A person who has never confronted their own capacity for cruelty cannot be trusted to be kind under pressure — they have never been tested, only sheltered. A person who has been down there and chooses kindness anyway is operating from a different place. That is the strength the Smiths line points at, and Jung's line is its mechanism.
3. "The world breaks everyone and afterward many are strong at the broken places."
— Ernest Hemingway, A Farewell to Arms (1929)
The full passage
The famous quote is usually clipped. The full sentence in A Farewell to Arms (Chapter 34) is much harder than the fridge-magnet version:
The world breaks every one and afterward many are strong at the broken places. But those that will not break it kills. It kills the very good and the very gentle and the very brave impartially. If you are none of these you can be sure it will kill you too but there will be no special hurry.
That second half is almost always cut. The full line is a refusal of two consolations at once:
- The version that says suffering ennobles — Hemingway breaks that by pointing out that the world kills the very good, the very gentle, and the very brave. Goodness is not protective. Often it is the target.
- The version that says the strong survive — he breaks that too. Survival is not virtue. The mediocre, who refuse to break and refuse to be remarkable, are killed too — just slower, with no special hurry.
What the quote actually says
Read in full, Hemingway is making a specific, unsentimental claim: damage is universal; repair is partial and not guaranteed; some people heal stronger at the broken places; many do not. The line is not optimistic. It is descriptive.
It pairs with the other two because it grounds them. The Smiths' "strength to be gentle" and Jung's "roots in hell" both presuppose that there is something to descend into, something to be tested by. Hemingway names that something: the world breaks everyone. Not as punishment, not as a lesson. As weather.
The strength at the broken places is the same strength the Smiths are pointing at. It is not abstract toughness; it is what is left when something has been broken and chosen, somehow, to set itself in a way that holds weight again. Bone calluses where it has been fractured.
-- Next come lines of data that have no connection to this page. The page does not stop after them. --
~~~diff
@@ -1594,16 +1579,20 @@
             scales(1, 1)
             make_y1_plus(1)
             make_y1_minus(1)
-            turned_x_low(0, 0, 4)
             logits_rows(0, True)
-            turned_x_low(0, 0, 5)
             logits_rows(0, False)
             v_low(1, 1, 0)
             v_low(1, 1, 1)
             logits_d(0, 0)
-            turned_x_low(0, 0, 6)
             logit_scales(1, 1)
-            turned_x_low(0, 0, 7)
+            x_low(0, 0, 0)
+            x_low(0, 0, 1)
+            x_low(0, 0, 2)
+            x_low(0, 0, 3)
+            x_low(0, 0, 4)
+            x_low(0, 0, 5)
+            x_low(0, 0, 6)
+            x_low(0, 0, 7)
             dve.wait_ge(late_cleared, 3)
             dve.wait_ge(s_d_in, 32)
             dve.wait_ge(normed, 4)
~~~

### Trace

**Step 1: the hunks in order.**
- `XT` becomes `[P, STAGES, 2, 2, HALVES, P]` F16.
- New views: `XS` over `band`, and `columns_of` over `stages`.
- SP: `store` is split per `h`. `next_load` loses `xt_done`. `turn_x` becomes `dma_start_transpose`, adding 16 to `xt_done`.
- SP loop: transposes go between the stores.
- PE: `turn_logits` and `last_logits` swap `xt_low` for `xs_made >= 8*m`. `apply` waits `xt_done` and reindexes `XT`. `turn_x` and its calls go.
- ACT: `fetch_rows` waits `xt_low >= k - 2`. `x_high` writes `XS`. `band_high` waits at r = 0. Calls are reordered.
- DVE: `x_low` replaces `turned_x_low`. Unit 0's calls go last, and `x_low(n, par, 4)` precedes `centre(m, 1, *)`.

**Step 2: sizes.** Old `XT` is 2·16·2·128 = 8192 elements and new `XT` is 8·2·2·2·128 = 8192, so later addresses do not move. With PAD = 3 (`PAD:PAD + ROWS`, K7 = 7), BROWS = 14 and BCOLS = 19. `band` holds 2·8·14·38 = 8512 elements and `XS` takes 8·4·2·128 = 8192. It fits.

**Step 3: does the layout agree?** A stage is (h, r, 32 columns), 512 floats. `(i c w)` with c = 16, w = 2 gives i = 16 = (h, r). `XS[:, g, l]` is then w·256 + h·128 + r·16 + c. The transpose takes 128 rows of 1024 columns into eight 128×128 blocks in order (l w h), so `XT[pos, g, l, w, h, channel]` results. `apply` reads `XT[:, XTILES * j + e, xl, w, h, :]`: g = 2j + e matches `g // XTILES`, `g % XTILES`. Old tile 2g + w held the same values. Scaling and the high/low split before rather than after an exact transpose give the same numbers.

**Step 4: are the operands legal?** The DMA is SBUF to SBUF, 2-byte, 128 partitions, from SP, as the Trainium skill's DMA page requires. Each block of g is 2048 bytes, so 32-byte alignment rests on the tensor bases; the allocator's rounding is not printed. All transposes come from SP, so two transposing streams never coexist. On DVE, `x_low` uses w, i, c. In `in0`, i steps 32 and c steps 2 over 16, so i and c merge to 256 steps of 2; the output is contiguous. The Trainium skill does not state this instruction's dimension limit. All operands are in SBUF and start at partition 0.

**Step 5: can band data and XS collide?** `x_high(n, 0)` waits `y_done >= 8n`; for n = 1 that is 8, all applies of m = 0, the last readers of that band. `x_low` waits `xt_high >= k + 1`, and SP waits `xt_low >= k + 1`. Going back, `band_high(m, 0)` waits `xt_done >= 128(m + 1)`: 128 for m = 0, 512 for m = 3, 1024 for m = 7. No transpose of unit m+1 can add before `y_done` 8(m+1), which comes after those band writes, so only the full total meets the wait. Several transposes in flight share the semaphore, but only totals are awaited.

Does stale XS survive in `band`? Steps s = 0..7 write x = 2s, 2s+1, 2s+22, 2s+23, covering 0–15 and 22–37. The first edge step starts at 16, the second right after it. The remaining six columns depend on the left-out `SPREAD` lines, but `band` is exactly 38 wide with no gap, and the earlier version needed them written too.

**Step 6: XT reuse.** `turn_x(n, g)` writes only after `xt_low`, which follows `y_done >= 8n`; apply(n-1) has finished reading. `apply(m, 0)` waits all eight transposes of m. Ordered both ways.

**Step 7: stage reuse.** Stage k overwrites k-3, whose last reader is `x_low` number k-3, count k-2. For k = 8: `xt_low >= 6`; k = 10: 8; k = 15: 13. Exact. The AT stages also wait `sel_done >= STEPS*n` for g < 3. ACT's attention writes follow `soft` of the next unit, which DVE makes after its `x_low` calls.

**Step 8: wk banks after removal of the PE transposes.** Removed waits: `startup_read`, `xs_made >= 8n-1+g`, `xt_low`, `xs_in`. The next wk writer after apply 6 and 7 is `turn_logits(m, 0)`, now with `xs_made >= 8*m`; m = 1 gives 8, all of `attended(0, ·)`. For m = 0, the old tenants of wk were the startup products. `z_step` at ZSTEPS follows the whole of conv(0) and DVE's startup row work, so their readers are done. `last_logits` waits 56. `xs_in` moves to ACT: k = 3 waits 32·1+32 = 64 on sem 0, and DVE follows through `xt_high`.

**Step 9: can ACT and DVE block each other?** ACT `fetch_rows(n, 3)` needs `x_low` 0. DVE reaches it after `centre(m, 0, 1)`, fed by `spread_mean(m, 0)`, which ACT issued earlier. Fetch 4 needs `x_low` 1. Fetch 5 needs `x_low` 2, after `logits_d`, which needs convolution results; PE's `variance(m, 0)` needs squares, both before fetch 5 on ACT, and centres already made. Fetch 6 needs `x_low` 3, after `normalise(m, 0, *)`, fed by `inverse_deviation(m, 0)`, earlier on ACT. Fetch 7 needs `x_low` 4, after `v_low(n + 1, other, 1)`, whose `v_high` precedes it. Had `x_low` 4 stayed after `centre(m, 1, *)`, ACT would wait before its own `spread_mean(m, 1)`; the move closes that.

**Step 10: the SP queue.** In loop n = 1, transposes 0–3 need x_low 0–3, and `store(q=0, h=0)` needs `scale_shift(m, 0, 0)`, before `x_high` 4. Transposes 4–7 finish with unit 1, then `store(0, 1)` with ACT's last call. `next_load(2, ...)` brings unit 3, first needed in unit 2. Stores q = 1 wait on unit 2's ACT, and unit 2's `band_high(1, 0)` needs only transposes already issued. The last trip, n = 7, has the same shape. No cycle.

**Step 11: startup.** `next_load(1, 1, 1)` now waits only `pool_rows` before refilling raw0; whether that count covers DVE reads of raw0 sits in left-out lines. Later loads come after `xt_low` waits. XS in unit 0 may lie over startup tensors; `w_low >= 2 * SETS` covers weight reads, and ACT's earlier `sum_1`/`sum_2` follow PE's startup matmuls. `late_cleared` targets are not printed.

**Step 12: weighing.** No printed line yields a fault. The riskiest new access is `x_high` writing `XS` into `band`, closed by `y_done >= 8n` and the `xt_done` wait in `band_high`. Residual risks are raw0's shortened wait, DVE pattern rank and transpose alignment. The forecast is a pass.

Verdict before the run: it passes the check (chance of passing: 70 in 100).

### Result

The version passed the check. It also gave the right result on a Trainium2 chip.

The repair is sometimes denser than the original.
But — and this is Hemingway's whole point — sometimes it is not. Sometimes the break is just the break. He refuses to promise that suffering produces strength. He only says that many are strong at the broken places. The rest are just broken.
Read together
Each line, alone, is too easy. Together they form a full picture:
- Hemingway: Damage is universal. There is no opting out. The kindest, gentlest, bravest people are killed first, and the rest are killed too, eventually, slower.
- Jung: Given that, the only way to grow tall — to be capable of anything load-bearing — is to descend into the parts of yourself that the damage exposes, instead of paving over them.
- The Smiths: And the test of whether the descent did any work is whether, under pressure, you can still choose to be gentle and kind. That choice is the visible top of the tree. The capacity for it is the underground part nobody else sees.
It is the same argument three times. The world hurts you, you go look at what it broke open, and the strength is what you carry out of there and spend on other people.